If the extra space is unmapped, we are counting on mincore to fail with a return code of -1, and an errno set to ENOMEM. In fact, mincore does not fail, it has a return code of 0, and therefore errno is not set to ENOMEM.
posix_mem_offset does not appear to be implemented in Linux, Cygwin or OSX. It is implemented in the QNX operating system.
As written, a bug?
https://github.com/kevinlawler/kona/blob/master/km.c
The problem is that mapping MAP_FIXED over an existing address space won't fail, it will just destroy the other mapping if it was close enough. The bug is if another mapping is close enough behind the expanding mapping.
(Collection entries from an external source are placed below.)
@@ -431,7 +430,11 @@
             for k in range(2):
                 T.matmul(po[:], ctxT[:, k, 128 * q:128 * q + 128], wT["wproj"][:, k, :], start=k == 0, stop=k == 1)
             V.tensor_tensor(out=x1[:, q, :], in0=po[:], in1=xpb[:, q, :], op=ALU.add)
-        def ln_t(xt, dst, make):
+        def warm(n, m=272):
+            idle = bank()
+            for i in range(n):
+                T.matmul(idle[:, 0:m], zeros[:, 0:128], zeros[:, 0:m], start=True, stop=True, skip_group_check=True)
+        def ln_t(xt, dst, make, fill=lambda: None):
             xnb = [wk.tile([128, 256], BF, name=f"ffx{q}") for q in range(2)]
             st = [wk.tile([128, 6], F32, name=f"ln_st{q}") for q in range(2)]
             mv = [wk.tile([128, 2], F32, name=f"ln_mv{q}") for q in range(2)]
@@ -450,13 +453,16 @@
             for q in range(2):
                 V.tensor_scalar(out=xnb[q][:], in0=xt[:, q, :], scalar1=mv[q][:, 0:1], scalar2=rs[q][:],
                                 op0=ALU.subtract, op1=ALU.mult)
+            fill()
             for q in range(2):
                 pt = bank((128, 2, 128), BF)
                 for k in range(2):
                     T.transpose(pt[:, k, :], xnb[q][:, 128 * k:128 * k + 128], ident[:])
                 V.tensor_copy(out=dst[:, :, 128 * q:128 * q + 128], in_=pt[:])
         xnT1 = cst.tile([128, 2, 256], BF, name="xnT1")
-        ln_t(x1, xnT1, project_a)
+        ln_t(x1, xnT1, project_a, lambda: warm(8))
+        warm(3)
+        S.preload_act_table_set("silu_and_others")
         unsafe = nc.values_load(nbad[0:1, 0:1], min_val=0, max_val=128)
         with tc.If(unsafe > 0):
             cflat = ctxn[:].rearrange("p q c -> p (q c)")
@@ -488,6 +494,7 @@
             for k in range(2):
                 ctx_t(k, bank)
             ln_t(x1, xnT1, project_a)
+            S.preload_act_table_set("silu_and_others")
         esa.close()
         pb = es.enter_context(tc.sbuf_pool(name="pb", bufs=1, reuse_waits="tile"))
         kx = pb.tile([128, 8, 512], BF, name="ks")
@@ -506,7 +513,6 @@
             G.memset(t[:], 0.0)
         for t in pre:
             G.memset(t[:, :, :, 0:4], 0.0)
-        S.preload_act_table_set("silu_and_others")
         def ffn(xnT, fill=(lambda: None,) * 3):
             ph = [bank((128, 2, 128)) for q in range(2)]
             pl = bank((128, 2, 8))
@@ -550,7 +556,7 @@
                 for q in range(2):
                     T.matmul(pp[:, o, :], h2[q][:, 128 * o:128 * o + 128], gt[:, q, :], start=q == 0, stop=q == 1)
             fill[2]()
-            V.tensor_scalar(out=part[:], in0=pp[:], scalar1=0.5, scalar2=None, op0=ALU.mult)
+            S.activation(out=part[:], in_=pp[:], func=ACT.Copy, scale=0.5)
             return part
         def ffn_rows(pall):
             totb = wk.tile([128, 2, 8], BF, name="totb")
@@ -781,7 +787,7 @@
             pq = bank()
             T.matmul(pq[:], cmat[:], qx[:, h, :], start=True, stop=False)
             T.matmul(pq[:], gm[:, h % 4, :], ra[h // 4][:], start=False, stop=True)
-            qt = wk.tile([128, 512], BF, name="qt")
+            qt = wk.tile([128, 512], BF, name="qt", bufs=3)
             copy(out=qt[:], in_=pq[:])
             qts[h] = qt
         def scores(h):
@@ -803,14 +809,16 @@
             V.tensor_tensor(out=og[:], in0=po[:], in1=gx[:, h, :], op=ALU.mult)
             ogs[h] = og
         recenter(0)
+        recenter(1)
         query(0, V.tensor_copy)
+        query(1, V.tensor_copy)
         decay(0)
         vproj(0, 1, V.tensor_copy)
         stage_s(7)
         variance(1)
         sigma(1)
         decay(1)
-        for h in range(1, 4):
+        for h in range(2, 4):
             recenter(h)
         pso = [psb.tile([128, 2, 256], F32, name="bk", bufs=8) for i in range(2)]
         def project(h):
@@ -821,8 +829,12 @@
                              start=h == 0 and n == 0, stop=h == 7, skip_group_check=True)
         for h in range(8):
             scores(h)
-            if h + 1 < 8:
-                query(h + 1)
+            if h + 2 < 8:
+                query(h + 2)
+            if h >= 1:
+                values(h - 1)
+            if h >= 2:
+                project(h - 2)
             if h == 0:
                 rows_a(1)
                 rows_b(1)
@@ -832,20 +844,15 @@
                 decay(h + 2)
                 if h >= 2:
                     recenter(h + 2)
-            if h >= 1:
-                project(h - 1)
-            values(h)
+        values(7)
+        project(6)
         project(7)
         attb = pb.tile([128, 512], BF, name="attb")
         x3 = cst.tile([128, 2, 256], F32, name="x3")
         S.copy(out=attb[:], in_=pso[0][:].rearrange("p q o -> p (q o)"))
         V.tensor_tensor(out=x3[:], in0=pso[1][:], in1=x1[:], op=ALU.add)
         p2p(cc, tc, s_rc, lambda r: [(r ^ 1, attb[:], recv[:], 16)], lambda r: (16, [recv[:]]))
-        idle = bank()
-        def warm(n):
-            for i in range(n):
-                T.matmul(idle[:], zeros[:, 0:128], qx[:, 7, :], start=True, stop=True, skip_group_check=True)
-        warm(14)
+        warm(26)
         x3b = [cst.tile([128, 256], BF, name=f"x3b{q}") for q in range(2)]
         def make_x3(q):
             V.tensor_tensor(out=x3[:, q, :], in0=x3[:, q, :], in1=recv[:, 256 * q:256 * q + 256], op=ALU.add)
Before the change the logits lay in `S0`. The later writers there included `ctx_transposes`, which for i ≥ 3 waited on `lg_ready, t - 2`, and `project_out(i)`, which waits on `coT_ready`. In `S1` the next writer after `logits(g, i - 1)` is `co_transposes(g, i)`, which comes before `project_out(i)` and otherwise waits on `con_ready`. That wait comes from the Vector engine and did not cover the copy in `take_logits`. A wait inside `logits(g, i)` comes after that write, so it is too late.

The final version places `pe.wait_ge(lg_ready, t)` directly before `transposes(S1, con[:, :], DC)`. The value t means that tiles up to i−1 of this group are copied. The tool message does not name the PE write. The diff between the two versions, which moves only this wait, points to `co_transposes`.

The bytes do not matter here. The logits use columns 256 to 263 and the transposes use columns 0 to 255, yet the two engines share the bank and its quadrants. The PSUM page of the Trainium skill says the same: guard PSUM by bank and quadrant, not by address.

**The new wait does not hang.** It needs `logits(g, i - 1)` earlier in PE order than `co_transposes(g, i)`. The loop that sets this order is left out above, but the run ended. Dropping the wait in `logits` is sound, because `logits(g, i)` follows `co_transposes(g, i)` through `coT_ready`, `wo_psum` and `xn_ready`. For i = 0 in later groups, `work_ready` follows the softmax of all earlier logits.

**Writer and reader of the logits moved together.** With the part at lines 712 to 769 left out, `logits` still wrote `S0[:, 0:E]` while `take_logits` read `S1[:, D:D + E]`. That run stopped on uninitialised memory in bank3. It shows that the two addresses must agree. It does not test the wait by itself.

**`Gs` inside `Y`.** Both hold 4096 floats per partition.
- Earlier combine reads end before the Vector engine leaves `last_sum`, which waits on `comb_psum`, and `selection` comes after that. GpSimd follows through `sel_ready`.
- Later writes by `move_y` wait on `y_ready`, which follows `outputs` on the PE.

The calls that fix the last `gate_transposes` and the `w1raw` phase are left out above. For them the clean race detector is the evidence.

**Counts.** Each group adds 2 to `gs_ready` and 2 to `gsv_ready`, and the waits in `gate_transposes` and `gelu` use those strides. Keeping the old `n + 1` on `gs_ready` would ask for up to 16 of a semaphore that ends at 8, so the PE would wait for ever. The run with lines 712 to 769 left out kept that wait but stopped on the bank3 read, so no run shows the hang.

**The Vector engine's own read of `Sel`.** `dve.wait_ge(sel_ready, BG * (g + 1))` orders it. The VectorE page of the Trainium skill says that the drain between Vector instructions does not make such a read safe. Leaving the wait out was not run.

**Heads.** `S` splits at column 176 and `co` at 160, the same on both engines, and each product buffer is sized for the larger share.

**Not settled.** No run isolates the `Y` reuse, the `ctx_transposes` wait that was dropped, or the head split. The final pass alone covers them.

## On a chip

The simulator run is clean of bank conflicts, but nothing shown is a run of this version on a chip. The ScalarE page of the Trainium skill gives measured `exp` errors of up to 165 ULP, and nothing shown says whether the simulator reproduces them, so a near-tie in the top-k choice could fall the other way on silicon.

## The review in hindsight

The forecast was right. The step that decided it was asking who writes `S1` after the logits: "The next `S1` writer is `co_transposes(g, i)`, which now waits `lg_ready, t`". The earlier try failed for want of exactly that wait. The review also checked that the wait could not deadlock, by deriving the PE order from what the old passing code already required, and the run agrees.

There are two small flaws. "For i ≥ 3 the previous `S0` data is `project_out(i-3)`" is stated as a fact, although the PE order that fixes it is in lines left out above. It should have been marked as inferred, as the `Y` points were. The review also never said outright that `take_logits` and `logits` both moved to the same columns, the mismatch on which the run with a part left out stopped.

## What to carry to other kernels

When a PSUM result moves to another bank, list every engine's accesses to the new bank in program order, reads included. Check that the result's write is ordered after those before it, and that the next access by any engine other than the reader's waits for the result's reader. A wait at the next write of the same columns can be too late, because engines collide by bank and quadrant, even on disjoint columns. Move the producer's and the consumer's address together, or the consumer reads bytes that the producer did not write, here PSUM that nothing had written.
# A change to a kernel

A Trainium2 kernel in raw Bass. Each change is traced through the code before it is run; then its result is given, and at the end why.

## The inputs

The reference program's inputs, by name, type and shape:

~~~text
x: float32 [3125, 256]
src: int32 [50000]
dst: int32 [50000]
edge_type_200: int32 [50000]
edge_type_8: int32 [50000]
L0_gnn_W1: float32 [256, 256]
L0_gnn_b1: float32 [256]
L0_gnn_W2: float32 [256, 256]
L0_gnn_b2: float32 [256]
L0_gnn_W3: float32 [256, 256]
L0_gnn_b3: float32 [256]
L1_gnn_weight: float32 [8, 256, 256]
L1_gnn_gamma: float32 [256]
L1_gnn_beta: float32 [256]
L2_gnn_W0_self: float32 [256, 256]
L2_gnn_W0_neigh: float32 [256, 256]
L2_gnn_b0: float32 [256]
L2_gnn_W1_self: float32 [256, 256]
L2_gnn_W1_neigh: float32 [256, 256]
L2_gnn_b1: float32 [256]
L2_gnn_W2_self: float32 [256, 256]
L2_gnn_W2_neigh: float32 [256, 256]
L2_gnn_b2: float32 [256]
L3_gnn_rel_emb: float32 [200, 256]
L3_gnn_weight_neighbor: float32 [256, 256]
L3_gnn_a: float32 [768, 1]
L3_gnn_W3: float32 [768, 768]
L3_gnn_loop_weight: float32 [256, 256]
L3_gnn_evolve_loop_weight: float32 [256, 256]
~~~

(I am not sure how I missed this the first time around: maybe there is some other consideration that prevents this bug. It seems like the kind of thing I would've been wary of. Maybe I thought MAP_FIXED would fail on such allocations. Does it really always succeed? It would be nice to verify via test case on OS X, Linux.) ((Another explanation is that StackOverflow didn't exist when I did this, or didn't have much on the subject, and so my understanding was based on a flawed interpretation of the POSIX documentation.))
One potential fix:
http://stackoverflow.com/questions/6446101/how-do-i-choose-a-fixed-address-for-mmap#comment7573599_6446215
"An aside: MAP_FIXED can be used safely if you first make a single mapping without MAP_FIXED, then use MAP_FIXED to create various mappings at fixed addresses relative to one another over top of the original throw-away mapping that was at a kernel-assigned location. With a sufficiently large mapping size, this might solve OP's problem."
If this lets us map "anonymous memory" without ever actual allocating real RAM, then we could always reserve something very large for any mapped structure.